___ PROVIDED RECORDS ___

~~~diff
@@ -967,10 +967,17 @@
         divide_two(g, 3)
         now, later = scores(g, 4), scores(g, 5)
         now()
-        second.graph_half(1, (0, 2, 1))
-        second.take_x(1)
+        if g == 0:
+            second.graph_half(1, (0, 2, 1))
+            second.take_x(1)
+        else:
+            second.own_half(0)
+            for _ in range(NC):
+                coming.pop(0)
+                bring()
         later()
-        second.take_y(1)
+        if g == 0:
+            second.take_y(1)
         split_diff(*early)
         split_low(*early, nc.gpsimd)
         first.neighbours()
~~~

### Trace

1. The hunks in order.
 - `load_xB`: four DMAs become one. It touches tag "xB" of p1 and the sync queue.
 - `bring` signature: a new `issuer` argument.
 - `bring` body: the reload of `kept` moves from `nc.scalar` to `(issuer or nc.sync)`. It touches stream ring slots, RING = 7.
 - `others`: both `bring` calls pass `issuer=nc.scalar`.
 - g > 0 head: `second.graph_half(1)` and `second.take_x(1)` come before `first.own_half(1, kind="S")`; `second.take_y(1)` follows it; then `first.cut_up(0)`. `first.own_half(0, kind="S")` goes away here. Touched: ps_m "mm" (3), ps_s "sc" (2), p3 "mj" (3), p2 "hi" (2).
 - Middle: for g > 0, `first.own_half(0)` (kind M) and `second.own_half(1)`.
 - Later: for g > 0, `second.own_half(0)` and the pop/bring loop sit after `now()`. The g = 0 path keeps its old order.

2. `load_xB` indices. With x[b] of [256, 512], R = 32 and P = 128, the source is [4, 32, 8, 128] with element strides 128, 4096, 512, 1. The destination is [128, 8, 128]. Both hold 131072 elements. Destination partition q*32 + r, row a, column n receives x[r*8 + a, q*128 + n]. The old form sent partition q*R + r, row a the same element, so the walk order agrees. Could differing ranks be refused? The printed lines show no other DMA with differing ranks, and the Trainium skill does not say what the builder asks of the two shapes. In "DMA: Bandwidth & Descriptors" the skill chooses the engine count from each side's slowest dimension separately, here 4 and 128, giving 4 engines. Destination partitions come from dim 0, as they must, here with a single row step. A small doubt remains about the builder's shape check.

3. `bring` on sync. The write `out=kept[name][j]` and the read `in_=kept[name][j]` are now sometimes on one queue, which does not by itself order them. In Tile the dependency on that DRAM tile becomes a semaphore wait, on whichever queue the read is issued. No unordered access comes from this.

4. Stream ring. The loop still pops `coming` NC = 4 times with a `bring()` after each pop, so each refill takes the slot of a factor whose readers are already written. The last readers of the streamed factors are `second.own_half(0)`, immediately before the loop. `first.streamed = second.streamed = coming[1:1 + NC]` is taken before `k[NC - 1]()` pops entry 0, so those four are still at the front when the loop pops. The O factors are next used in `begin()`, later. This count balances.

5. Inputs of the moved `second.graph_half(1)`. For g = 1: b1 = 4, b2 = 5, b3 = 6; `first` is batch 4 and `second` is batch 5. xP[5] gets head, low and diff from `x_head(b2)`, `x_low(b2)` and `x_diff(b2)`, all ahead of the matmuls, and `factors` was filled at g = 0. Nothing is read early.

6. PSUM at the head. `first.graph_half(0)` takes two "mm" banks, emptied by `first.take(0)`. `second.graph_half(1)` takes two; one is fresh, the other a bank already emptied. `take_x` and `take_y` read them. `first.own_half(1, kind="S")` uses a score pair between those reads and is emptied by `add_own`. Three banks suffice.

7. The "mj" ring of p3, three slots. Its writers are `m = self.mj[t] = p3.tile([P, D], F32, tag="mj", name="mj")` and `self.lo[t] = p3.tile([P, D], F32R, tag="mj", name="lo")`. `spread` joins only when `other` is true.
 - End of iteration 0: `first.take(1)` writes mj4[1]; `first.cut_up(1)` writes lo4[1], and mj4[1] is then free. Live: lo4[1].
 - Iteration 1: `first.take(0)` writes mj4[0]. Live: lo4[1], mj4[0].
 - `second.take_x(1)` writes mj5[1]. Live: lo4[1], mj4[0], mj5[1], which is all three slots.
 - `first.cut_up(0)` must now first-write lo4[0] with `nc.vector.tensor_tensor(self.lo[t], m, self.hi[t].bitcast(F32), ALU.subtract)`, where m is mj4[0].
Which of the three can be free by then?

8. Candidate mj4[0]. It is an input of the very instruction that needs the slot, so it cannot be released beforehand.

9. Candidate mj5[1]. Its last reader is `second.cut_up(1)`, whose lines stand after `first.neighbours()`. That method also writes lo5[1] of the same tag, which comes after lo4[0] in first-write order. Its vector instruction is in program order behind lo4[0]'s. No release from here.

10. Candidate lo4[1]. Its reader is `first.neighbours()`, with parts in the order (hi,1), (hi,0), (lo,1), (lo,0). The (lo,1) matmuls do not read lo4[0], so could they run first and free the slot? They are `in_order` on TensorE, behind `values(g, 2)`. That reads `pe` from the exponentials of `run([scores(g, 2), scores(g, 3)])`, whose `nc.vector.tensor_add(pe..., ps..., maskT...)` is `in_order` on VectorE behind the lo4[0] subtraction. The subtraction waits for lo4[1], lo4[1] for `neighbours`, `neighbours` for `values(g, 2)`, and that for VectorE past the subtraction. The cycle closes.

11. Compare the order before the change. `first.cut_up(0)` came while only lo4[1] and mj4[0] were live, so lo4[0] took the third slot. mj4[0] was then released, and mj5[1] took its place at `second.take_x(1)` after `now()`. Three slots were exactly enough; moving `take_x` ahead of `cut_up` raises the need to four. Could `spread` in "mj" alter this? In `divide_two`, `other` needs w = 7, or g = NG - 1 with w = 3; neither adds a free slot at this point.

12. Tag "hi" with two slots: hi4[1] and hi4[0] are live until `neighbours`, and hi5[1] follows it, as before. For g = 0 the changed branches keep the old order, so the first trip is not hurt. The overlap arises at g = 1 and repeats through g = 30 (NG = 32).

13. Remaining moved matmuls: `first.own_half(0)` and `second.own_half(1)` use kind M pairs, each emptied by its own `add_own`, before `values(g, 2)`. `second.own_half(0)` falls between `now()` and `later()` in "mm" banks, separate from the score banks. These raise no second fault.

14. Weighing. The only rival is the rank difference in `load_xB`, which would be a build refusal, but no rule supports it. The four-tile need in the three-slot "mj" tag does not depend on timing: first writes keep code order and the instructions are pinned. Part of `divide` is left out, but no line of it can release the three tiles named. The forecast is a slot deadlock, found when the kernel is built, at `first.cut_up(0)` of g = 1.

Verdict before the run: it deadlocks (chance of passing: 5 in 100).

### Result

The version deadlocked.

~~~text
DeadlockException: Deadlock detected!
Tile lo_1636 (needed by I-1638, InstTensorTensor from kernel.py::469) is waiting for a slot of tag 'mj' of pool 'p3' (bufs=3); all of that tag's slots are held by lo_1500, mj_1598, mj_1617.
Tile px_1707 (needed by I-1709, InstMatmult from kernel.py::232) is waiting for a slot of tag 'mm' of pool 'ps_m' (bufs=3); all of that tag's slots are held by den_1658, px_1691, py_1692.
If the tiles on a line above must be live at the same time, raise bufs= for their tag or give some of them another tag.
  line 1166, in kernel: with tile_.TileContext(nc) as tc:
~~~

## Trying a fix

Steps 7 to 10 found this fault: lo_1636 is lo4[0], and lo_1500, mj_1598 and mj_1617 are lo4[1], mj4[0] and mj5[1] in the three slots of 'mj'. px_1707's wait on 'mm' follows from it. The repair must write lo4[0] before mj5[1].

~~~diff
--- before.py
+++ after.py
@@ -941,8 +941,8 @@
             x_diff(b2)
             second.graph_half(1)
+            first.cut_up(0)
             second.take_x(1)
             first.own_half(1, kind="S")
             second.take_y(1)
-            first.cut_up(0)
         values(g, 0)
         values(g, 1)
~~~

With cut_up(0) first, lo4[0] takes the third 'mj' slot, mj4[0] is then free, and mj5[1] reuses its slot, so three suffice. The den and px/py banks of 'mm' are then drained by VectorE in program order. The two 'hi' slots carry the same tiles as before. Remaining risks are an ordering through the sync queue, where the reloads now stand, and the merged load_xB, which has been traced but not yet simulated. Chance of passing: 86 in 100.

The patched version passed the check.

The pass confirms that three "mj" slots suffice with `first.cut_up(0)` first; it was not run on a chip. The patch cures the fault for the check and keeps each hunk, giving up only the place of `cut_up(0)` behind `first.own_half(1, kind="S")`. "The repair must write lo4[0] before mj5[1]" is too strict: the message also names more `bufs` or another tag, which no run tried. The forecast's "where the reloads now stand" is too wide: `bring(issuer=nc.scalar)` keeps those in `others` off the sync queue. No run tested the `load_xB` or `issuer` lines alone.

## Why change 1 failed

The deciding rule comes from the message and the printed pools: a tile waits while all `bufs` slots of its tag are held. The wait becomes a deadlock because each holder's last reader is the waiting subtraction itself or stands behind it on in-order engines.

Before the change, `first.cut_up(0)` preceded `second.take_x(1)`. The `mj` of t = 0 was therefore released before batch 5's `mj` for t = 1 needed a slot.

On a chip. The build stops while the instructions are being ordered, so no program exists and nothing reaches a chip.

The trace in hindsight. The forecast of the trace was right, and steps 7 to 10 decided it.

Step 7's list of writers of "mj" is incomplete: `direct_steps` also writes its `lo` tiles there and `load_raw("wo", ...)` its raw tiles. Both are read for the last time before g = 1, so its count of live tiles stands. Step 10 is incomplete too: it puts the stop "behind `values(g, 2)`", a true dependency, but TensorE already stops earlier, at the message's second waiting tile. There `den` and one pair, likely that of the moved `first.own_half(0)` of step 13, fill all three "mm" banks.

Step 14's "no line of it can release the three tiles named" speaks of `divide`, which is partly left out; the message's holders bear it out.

___

- [PROBLEM STATEMENT] Of the lines in the data, report each one containing the string "touches".

- [OUTPUT]
 - `load_xB`: four DMAs become one. It touches tag "xB" of p1 and the sync queue.
 - `bring` body: the reload of `kept` moves from `nc.scalar` to `(issuer or nc.sync)`. It touches stream ring slots, RING = 7.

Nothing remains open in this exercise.